Font subsetting creates a custom font file containing only the characters actually used in the document. If your document uses only English letters, numbers, and basic punctuation, the subset font might be 95% smaller than the full font.

Font Embedding Options

  • Full embedding: Largest size, maximum compatibility
  • Subset embedding: Smaller size, cannot edit to add new characters
  • No embedding: Smallest size, but text may display incorrectly if the reader does not have the font installed

The Quality vs. Size Tradeoff

There is no "free lunch" in compression. Every reduction in file size comes with a cost—either computational (processing time) or quality. Here is a general guide:

Compression LevelTypical ReductionQuality ImpactBest For
Light20-40%ImperceptibleArchiving, printing
Medium50-70%Minor artifacts on close inspectionEmail, general use
High70-90%Visible quality lossWeb upload, size-limited portals
Maximum90-98%Significant quality lossStrict size requirements

Practical Compression Tips

  1. Know your target: Understand the exact requirements (file size, dimensions, format) before compressing.
  2. Start with the original: Always compress from the highest-quality source. Compressing an already-compressed file yields worse results.
  3. Preview before saving: Check compressed output for acceptable quality before deleting originals.
  4. Consider the content: Text-heavy documents compress better than image-heavy ones.
  5. Use appropriate tools: Different tools have different algorithms and quality/size tradeoffs.

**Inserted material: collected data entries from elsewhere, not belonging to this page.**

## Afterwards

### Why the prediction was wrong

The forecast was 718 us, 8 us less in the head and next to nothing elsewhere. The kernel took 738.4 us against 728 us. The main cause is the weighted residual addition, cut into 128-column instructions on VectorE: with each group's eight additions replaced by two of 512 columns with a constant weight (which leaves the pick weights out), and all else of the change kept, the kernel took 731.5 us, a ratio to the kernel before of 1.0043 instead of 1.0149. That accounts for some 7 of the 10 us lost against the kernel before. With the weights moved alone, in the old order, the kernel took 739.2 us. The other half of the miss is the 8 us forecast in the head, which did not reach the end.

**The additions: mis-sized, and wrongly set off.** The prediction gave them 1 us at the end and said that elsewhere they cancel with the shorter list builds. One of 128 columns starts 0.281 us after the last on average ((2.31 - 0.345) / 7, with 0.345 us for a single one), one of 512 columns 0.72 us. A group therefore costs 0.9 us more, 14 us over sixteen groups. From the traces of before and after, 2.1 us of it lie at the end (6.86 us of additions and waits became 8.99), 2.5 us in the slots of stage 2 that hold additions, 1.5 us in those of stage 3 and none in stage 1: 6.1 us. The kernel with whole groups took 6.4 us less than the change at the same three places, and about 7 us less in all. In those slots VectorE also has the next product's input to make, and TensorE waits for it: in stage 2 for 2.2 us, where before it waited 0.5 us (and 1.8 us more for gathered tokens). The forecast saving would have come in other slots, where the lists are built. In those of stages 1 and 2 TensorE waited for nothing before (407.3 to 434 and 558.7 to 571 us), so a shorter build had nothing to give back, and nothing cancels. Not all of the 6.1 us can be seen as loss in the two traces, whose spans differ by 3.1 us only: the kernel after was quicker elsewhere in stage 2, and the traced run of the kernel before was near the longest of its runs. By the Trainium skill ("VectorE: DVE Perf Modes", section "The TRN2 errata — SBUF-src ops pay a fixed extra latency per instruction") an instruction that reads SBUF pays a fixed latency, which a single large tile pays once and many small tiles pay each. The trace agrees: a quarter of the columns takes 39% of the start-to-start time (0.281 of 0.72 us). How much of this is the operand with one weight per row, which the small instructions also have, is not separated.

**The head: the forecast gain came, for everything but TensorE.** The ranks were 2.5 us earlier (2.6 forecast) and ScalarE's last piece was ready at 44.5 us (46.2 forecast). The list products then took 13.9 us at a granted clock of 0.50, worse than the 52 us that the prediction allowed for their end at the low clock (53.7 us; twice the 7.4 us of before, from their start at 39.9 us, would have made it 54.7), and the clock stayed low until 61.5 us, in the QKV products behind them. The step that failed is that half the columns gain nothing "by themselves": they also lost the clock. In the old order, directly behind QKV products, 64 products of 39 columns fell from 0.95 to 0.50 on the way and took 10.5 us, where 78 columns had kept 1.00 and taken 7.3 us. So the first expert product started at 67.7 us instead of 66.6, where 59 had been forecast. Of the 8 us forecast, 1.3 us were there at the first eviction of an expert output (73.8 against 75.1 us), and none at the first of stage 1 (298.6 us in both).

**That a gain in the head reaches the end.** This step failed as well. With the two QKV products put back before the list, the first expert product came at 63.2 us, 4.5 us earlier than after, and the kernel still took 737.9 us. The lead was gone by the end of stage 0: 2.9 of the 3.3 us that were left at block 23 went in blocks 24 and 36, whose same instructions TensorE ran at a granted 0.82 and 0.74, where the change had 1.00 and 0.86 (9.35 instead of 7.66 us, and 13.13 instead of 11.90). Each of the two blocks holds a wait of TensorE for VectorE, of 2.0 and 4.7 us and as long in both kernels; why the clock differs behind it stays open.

Compress Your PDFs Intelligently

Our PDF compression tools use smart algorithms to achieve the best quality-to-size ratio. All processing happens in your browser—your files never leave your device.

Frequently Asked Questions

What is the difference between lossy and lossless compression?

Lossless compression reduces file size without losing any data—the original can be perfectly reconstructed. Lossy compression discards some data permanently to achieve smaller sizes. For PDFs, text uses lossless compression while images often use lossy compression.

Why does my PDF become blurry after compression?

This happens when images in the PDF are compressed too aggressively using lossy methods. The compression algorithm discards image data to reduce file size, resulting in visible quality loss. Using a higher quality setting or less aggressive compression will help.

Can I compress a PDF multiple times?

Technically yes, but each round of lossy compression degrades quality further. It is better to start from the original PDF and compress once to your target size. If you only have an already-compressed PDF, further compression will yield diminishing returns with more quality loss.

Why is my scanned PDF so large?

Scanned PDFs contain images of each page rather than actual text. These images are typically large and uncompressed. Compression can significantly reduce scanned PDF sizes, but the quality depends on the original scan resolution.

What is the smallest I can compress a PDF without losing quality?

This depends on the PDF content. Text-only PDFs can be compressed significantly with no quality loss. PDFs with images have a lower limit—typically, reducing an image below 72-100 DPI will cause noticeable quality loss when printed.